人権問題では、少なくとも日本よりは先進国である印象のフランス。けれどそういったDV問題はかの国でも後を絶たず。

この作品は、そんなDV問題をテーマにある家族の姿を描いた物語。

 

11歳のジュリアン。両親は離婚し、姉と一緒に母親ミリアムに引き取られた。けれど。離婚調停の結果、自分だけが両親の共同親権となってしまった。

「僕はあの男と一緒に居たくない」両親と各々の弁護士を前に、調停の席で提出したテープ音声もむなしく。あの男=父親アントワーヌと隔週終末を過ごさなければならなくなったジュリアン。

どんよりと沈んだ表情で、アントワーヌと週末を過ごすジュリアン。

アントワーヌは復縁したい一心でミリアムと会う手段を模索するが、ミリアムは頑なに会おうとはしない。次第にフラストレーションが募り、ジュリアンに対し暴力的になっていくアントワーヌ。

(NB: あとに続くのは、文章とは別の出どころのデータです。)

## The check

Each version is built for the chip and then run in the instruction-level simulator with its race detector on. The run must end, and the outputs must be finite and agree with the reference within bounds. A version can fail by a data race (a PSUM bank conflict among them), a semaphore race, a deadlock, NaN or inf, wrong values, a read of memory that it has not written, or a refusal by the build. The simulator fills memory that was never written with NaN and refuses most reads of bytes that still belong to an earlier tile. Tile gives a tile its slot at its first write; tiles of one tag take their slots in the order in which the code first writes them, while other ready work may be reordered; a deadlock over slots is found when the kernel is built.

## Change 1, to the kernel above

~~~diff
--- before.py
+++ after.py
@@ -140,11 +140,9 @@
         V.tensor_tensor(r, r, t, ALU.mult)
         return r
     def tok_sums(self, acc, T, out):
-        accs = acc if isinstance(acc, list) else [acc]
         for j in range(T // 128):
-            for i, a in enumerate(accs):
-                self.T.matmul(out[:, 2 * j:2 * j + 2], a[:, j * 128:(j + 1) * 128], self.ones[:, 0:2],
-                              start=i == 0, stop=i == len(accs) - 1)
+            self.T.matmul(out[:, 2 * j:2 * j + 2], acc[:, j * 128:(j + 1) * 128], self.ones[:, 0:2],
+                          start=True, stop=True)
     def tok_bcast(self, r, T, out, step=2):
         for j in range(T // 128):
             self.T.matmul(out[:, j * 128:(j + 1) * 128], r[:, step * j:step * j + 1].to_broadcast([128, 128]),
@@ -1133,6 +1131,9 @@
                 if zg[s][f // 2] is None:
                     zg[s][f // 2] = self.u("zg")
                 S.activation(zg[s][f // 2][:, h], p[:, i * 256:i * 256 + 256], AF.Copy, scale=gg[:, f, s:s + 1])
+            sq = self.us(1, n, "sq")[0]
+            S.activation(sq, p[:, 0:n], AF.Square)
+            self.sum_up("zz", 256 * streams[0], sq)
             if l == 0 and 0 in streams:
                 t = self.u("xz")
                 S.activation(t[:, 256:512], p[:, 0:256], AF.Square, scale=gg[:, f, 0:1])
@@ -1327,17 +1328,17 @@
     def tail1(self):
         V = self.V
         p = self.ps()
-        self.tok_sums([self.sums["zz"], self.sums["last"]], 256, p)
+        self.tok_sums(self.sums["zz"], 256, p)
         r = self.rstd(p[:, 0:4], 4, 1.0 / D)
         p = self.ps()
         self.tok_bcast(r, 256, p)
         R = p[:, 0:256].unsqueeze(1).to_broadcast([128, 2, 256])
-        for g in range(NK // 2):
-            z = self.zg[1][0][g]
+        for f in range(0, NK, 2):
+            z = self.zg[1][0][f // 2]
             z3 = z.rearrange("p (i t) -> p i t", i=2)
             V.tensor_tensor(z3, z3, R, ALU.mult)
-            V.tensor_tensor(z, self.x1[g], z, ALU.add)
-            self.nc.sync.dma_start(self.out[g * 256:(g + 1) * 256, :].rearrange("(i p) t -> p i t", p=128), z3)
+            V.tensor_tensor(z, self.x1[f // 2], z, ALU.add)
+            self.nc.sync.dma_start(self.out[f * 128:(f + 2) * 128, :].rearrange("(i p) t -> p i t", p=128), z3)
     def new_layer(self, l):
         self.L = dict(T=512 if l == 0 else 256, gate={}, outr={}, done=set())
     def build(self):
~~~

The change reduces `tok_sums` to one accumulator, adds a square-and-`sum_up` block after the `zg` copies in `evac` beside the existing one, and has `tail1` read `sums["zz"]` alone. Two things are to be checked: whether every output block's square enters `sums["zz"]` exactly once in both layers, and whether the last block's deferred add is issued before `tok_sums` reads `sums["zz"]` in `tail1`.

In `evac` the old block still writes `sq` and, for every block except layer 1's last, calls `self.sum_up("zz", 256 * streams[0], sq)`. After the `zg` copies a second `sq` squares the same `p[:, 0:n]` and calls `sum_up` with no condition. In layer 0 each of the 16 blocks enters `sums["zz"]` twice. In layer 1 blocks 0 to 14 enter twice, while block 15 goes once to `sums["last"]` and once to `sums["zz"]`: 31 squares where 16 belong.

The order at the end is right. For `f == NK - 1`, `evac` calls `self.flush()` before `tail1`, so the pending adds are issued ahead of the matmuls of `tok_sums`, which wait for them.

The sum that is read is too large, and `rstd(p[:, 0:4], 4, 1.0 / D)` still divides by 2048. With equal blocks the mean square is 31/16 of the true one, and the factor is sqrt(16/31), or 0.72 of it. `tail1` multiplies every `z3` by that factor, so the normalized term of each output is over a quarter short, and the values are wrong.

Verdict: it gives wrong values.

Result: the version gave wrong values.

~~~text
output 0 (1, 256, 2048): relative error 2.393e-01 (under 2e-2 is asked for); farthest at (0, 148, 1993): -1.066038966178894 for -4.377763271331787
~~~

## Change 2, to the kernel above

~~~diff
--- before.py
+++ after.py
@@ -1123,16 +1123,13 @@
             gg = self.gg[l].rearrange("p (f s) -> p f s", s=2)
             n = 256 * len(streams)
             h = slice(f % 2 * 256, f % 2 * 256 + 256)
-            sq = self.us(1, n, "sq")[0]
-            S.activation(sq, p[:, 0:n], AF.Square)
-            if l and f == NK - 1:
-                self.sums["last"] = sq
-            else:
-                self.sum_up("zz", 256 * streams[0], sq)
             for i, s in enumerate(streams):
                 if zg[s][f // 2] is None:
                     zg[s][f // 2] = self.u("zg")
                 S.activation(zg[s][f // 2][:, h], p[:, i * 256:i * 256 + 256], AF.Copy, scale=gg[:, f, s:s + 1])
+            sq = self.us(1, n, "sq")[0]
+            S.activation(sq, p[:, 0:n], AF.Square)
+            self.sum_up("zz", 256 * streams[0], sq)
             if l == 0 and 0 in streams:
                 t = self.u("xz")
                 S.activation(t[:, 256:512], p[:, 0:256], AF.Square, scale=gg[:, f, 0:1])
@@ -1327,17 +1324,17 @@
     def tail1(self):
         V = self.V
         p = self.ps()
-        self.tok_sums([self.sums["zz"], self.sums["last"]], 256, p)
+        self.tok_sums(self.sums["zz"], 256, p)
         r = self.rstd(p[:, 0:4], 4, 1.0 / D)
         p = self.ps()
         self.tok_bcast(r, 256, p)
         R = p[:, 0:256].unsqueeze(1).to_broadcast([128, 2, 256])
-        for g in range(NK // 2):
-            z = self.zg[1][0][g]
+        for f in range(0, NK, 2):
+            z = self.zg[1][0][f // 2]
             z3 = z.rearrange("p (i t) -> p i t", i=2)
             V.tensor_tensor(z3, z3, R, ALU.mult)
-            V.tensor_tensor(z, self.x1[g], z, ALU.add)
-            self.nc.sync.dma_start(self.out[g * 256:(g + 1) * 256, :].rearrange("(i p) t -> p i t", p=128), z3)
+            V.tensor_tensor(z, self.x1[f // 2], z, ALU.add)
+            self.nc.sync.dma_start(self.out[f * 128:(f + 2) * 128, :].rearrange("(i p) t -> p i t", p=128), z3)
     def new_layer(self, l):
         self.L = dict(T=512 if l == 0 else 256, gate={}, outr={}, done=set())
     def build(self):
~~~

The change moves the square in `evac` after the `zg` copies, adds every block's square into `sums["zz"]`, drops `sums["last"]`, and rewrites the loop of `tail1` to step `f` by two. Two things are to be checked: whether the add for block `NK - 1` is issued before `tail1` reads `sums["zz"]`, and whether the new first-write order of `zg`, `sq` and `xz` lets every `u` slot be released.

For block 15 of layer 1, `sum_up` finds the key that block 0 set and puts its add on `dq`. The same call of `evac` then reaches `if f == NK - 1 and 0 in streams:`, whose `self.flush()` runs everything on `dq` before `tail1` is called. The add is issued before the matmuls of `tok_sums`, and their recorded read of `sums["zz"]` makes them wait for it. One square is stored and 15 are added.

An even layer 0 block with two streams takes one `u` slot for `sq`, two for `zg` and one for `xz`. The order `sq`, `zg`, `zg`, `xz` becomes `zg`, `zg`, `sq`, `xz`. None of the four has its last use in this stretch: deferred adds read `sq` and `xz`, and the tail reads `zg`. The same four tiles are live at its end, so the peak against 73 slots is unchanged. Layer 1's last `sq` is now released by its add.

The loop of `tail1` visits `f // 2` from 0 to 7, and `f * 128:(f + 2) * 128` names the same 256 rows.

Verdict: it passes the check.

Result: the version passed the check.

しかし、このアントワーヌの暴力こそが家族が崩壊した原因であり…。

ミリアムを守る為、自分たちの安心して暮らせる日々を守る為。必死で口を閉ざすジュリアン。けれど。

一触即発が弾けた時。家族は最悪の展開を迎える。

 

悲しいかな。暴力は常ににこの世に存在していて。

 

昼休憩で付けているテレビのニュースでもよく見る、「~ちゃんを殺害したのは父親の~容疑者。これは躾けだと供述しており…。」「共犯の母親は、自分も暴力を受けていて。怖くて何も言えなかったと…。」ああ嫌だ嫌だ。どうしてこんな事が起きてしまう。

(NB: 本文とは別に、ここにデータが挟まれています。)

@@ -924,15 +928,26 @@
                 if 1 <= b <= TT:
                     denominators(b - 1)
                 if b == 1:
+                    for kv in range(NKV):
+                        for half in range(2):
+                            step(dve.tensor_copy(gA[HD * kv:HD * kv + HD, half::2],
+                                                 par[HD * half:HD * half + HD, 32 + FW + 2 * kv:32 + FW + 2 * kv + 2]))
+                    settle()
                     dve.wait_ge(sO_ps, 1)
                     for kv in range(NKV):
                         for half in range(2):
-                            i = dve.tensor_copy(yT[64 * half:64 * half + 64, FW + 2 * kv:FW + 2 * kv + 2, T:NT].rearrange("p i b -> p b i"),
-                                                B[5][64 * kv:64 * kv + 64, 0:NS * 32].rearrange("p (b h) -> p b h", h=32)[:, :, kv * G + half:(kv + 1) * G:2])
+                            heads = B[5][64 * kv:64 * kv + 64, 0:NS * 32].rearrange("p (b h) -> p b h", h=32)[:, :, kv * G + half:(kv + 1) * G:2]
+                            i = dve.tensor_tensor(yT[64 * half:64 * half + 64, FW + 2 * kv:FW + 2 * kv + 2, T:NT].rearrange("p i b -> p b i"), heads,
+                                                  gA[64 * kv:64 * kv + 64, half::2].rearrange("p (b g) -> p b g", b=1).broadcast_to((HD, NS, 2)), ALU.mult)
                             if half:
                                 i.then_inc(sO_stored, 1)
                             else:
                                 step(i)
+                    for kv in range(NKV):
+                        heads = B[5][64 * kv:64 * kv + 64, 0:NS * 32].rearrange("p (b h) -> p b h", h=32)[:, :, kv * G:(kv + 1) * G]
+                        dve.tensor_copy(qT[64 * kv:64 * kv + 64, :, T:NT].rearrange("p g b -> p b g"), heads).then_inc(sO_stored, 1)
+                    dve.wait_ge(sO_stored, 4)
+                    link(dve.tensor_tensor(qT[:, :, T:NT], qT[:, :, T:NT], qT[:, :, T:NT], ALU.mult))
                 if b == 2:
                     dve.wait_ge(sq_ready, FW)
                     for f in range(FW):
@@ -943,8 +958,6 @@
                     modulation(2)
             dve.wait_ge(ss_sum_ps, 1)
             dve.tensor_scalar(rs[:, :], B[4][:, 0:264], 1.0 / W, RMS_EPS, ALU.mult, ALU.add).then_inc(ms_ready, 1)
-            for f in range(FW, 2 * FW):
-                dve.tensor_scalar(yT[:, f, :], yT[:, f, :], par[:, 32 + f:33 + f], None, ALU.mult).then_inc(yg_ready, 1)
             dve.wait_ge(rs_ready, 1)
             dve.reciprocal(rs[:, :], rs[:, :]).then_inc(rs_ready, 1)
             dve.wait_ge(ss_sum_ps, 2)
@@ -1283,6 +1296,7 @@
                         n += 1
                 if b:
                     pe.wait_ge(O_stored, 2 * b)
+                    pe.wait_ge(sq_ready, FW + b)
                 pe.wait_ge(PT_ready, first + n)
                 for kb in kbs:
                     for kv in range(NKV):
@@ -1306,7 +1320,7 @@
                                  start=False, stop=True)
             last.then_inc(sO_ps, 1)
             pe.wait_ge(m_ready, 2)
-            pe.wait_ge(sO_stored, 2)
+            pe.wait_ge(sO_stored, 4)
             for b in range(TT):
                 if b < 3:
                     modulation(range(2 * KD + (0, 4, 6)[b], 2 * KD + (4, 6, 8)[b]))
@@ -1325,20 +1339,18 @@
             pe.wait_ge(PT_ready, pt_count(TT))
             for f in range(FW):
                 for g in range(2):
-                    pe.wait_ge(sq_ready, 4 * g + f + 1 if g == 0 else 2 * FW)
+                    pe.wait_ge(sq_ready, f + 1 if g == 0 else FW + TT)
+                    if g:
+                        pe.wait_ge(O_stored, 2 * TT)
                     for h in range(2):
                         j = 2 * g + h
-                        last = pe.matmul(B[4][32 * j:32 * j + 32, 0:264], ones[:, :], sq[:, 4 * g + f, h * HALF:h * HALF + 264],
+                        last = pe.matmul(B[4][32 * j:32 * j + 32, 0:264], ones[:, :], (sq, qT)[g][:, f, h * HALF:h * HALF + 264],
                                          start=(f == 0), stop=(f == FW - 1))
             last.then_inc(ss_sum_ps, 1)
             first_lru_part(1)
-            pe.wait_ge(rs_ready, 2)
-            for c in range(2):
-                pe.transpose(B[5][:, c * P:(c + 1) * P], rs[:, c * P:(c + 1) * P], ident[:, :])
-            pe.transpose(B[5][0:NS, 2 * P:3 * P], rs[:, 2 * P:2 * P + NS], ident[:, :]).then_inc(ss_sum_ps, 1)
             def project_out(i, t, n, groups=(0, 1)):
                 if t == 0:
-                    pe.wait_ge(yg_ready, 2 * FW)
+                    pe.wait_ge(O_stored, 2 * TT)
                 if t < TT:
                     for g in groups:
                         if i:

誰の親でもない当方が何を知ったような、と言われればもう黙るしかありません。聞いた事のある、「思わず我が子を殴りそうになってしまいそうな時がある。」分からなくはない。当方も人様を殴った事はありませんが、他人に対して後ろから飛び蹴り食らわせたくなる程腹が立つ事は時々あります。やらないけれど。やらないけれど。

 

つまりはこの『やらないけれど』のハードルを超えない事が大切で。どんなに腹立たしい事があっても、暴力を振るった時点で非は完全にこちらに回ってしまう。あくまでも紳士的に、落ち着いて話合いをしなければ、物事は解決には向かわない。ひょっとしたら間違っているのはこちらなのかもしれないし。

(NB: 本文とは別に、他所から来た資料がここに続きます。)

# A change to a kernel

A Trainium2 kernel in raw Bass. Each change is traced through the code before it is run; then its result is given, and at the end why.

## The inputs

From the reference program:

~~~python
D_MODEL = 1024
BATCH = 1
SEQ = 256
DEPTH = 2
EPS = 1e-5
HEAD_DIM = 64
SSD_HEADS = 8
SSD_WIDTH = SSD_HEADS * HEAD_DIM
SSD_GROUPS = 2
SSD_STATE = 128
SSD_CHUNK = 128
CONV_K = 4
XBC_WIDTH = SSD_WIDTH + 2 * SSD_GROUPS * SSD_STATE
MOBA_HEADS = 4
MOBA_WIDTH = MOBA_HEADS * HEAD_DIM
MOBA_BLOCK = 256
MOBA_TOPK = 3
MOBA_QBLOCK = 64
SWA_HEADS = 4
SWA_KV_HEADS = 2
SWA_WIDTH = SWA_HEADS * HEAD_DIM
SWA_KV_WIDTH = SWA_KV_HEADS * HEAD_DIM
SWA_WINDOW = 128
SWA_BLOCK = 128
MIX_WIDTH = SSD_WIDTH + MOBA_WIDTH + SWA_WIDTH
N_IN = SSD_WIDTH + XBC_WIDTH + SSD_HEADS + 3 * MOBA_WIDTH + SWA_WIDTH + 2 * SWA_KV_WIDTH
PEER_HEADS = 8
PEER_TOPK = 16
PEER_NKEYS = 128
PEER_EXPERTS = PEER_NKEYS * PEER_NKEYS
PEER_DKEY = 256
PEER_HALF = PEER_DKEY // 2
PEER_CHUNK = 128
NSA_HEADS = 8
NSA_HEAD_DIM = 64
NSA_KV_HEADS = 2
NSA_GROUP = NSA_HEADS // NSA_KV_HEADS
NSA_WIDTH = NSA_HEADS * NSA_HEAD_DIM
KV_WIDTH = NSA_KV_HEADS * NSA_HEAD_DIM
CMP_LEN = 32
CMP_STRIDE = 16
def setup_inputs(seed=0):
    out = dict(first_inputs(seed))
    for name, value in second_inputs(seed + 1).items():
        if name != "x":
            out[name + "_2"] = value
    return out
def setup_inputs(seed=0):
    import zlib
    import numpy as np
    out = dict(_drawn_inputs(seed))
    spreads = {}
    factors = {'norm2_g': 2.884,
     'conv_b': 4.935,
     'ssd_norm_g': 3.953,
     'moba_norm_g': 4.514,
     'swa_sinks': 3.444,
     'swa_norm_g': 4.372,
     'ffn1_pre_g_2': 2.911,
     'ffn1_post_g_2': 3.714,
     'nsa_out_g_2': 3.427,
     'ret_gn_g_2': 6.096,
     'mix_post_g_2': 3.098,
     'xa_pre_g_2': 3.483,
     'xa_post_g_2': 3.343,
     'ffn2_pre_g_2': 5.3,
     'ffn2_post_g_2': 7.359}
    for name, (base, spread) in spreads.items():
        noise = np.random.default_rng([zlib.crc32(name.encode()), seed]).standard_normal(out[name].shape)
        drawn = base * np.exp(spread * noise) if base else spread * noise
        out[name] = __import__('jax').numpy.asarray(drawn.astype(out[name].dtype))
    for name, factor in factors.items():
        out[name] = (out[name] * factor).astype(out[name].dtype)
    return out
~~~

『落ち着いて』と言うのも難しいけれど重要で。激高した状態に任せて放った言葉は大抵支離滅裂だし、その己のテンションでますます感情が高ぶってしまう。

加えて男性の恫喝した声も、女性のキイキイ張り上げる声もまた十分な暴力。そんな輩、相手にする気力も奪われてしまう。

「元々は他人なんやし。価値観が違うのは当たり前なんやから。そこで激高したり、自分の意見を力ずくで押し付けたり。そんな事を繰り返したら、そりゃあ貴方は独りぼっちになってしまうよ。」溜息を付く当方。(誰?何だこのキャラクター…。)

 

「分かっている!分かっているんだ!だから俺は変わったんだ!だから会って話がしたいんだ!」

 

かつて家族にDVを働いていた父親、アントワーヌ。離婚して家族は皆自分の元から離れて行った。けれど。俺が家族を愛していた事は間違いない。ただやり方が間違っていただけ。だから俺はやり方を変える。俺がそう思えるなんて。ほら、俺は変わった。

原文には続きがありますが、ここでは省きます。